Появляется тетя Лиля.
– Санечка, звонила твоя мама…
– Как она узнала?! Я же просил…
– Она ничего не узнала. Она мне звонила.
– Вы ей что-нибудь сказали?
– Нет, это твое дело, а я тебе обещала. Но завтра она все равно узнает.
– Почему?
– Тебе завтра нужно идти к ним.
– А что случилось?
– Праздник завтра, 1 Мая, я поэтому и дежурю в ночь сегодня. Много травм и происшествий будет. Как и всегда накануне.
О Господи, я вообще забыл, что еще и этот праздник существует. Завтра.
– У вас собираются гости, она очень надеется, что ты придешь, и ждет.
Она появляется обратно из-за колонн, с сухим лицом, ничего не видно, как быстро она умеет приводить себя в порядок, ни следа, а может, это французские умельцы косметических изделий такие?
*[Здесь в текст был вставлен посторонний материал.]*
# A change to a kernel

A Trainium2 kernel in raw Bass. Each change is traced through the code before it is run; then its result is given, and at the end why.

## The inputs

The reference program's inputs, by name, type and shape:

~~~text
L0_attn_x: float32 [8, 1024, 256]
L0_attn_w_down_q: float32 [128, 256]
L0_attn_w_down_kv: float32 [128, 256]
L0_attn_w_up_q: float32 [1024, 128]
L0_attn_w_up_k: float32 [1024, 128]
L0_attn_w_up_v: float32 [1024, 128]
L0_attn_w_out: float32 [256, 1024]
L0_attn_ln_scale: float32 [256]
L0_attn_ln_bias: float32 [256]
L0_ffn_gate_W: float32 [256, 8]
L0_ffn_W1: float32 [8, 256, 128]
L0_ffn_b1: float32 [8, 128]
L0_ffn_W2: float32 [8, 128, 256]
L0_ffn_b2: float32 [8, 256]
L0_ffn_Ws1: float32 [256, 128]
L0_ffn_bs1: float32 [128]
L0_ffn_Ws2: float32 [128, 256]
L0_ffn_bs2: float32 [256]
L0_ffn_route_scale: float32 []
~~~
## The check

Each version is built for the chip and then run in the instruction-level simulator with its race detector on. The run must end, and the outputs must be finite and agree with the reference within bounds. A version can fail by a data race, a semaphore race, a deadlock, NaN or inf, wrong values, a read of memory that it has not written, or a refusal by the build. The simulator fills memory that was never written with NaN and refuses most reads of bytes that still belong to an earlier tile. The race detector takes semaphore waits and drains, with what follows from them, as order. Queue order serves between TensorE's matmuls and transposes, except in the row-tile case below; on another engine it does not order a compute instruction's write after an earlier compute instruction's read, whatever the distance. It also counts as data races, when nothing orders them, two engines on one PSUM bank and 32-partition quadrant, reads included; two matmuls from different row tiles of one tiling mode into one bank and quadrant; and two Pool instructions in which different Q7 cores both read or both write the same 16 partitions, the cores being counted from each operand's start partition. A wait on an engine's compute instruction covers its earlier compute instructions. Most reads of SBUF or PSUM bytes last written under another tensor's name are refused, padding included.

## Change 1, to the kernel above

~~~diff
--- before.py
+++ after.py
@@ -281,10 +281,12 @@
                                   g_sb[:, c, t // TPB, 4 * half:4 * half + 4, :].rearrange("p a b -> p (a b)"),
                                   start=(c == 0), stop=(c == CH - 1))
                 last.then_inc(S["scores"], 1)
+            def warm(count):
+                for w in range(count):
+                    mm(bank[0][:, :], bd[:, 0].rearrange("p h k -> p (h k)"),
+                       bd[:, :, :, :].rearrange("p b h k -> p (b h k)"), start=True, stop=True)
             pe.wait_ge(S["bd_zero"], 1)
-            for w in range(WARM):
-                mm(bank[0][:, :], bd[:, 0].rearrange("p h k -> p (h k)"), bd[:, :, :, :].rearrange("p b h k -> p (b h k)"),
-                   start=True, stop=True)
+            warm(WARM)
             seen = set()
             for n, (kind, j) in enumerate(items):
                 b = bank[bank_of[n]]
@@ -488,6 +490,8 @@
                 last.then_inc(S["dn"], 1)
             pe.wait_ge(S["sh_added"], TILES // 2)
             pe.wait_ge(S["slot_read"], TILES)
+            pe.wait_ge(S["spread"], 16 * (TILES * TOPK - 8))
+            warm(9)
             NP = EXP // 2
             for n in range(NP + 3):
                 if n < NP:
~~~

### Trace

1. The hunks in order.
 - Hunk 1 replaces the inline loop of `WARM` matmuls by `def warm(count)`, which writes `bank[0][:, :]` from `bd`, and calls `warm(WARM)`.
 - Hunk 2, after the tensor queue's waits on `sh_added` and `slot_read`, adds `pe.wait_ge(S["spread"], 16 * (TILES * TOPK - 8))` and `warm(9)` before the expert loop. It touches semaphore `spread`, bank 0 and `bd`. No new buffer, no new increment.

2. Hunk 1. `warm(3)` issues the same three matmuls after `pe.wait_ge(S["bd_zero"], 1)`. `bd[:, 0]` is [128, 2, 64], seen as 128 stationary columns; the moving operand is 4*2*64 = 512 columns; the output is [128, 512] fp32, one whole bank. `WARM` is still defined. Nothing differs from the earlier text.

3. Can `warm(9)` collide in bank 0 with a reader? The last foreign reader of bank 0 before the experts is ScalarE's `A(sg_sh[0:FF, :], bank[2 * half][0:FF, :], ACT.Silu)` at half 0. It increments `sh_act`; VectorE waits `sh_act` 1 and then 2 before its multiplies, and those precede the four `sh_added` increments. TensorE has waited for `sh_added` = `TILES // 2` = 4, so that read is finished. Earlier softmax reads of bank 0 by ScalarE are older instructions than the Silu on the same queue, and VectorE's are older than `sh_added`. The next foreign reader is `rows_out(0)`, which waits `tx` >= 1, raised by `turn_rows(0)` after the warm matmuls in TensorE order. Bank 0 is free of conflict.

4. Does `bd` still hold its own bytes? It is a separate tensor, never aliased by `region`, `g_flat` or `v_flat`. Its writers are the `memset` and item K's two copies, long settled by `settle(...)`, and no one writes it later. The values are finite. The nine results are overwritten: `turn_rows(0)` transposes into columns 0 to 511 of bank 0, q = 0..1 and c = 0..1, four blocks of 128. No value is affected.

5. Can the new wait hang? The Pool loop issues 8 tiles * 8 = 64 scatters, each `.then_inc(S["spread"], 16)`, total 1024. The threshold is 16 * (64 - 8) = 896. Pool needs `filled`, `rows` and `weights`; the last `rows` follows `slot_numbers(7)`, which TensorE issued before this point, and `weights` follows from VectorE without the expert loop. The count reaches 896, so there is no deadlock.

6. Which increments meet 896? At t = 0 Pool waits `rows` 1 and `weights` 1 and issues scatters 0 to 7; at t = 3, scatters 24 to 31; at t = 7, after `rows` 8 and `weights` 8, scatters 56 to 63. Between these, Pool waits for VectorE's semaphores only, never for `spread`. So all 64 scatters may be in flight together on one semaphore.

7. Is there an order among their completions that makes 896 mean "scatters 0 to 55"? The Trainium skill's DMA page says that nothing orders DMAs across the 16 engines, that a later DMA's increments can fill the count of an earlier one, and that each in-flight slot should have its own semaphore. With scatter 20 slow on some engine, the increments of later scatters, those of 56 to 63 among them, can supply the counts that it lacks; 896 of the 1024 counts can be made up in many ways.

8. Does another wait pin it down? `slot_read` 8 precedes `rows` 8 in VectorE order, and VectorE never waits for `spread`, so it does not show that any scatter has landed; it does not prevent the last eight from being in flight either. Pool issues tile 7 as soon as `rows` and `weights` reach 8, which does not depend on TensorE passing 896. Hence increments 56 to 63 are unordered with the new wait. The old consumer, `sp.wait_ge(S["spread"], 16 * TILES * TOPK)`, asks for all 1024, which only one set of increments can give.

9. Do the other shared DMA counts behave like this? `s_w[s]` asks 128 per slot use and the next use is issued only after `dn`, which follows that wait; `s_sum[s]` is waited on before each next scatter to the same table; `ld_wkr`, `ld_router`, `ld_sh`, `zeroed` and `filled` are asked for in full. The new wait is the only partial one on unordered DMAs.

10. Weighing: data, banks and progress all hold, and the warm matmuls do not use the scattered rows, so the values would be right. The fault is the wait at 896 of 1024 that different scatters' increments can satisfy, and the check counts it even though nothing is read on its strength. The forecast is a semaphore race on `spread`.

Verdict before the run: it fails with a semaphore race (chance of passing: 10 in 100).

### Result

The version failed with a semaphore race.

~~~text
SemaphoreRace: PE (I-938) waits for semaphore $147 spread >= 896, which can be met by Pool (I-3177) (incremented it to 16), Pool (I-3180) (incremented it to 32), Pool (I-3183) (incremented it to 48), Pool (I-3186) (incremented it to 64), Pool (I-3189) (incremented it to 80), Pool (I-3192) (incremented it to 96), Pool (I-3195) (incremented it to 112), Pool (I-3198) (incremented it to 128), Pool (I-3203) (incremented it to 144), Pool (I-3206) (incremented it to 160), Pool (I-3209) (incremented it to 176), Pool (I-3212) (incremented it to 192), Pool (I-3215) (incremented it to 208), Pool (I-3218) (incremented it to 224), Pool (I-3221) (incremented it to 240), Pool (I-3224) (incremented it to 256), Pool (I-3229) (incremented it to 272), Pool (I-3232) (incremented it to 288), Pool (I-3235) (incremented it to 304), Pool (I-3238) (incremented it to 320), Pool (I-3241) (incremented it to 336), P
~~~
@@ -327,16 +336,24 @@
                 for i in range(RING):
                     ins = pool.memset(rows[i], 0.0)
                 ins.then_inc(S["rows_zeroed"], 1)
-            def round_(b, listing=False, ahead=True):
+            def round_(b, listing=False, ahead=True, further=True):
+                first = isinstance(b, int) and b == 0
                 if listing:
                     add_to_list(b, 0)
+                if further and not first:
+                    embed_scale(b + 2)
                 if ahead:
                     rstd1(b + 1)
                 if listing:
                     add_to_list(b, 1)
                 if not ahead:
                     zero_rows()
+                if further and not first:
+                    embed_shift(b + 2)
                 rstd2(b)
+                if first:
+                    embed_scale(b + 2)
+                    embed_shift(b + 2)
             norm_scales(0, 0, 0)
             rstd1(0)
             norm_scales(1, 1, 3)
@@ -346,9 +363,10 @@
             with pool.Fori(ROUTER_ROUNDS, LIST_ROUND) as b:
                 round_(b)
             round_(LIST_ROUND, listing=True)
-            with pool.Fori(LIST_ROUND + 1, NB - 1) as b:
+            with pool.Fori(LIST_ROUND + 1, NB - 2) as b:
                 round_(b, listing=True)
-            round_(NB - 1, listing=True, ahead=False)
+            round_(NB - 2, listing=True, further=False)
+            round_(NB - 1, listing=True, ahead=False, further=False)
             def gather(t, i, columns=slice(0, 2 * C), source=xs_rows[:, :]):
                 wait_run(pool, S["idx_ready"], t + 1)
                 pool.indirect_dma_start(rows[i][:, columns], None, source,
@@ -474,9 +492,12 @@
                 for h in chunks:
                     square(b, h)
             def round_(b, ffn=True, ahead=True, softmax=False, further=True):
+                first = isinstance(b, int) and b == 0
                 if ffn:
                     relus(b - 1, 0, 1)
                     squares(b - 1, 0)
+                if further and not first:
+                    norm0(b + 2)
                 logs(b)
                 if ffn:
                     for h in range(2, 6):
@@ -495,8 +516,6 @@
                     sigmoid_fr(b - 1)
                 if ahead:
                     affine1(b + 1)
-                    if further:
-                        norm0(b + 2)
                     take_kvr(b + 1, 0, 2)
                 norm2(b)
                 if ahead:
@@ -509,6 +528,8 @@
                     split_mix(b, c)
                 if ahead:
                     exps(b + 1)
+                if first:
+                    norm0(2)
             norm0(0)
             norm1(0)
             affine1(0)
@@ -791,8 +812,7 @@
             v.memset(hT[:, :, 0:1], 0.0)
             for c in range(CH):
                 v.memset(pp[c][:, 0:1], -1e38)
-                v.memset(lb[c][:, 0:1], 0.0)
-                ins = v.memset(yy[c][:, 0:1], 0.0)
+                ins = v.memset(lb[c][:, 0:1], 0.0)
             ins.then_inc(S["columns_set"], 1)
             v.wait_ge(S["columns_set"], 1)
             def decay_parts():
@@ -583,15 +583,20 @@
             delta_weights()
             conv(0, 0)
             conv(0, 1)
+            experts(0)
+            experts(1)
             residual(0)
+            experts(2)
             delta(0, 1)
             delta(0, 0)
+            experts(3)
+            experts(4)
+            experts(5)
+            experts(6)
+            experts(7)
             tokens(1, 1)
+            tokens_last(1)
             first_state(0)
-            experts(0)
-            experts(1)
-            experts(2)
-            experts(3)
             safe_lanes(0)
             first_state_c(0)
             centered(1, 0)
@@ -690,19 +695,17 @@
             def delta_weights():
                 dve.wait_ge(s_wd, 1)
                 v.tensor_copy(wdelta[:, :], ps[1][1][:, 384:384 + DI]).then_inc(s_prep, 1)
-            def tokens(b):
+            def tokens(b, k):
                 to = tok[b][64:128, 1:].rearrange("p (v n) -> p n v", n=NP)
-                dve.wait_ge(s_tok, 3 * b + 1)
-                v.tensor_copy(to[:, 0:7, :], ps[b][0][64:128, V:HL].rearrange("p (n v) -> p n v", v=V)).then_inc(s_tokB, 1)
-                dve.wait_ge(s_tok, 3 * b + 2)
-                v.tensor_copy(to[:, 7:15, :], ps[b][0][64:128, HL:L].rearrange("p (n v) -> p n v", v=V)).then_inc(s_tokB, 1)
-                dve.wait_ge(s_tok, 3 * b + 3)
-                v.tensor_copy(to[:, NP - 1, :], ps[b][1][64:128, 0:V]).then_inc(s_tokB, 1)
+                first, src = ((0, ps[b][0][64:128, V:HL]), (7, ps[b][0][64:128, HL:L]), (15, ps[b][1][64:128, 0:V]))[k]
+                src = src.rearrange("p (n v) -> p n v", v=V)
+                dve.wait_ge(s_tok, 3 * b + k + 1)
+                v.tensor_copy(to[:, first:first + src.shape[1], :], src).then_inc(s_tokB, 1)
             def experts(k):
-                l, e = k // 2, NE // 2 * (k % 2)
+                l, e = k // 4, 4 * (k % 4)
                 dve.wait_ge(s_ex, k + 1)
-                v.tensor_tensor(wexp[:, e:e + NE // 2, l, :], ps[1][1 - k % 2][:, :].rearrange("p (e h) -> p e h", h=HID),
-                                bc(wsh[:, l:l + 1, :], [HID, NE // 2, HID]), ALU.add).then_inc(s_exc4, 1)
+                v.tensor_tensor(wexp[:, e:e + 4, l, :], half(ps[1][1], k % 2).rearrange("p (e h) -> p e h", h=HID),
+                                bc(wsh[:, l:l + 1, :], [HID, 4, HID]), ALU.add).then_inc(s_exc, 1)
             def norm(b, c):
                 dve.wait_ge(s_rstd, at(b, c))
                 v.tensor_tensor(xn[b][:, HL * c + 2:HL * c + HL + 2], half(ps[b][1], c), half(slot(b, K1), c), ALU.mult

– Познакомьтесь, – говорю я.
Она уже улыбается, вернее, она пытается.
– Наташа.
– Лиля Некерман.
– Мне очень приятно, я уже о вас слышала.
– Да? От кого, если не секрет?
– От Торнике, с его пальцем.
– А-а! – Она смеется. – Забавный и приятный человек. Его вся больница после того грузинского угощения вспоминала. И ты знаешь, Саш, что он звонил мне, приглашал куда-нибудь сходить.
– Да, ну! Обязательно скажу Нане, аи да Торнике.
– Может, это и не всерьез, а просто так, не будь доносчиком, а то сниму швы обратно!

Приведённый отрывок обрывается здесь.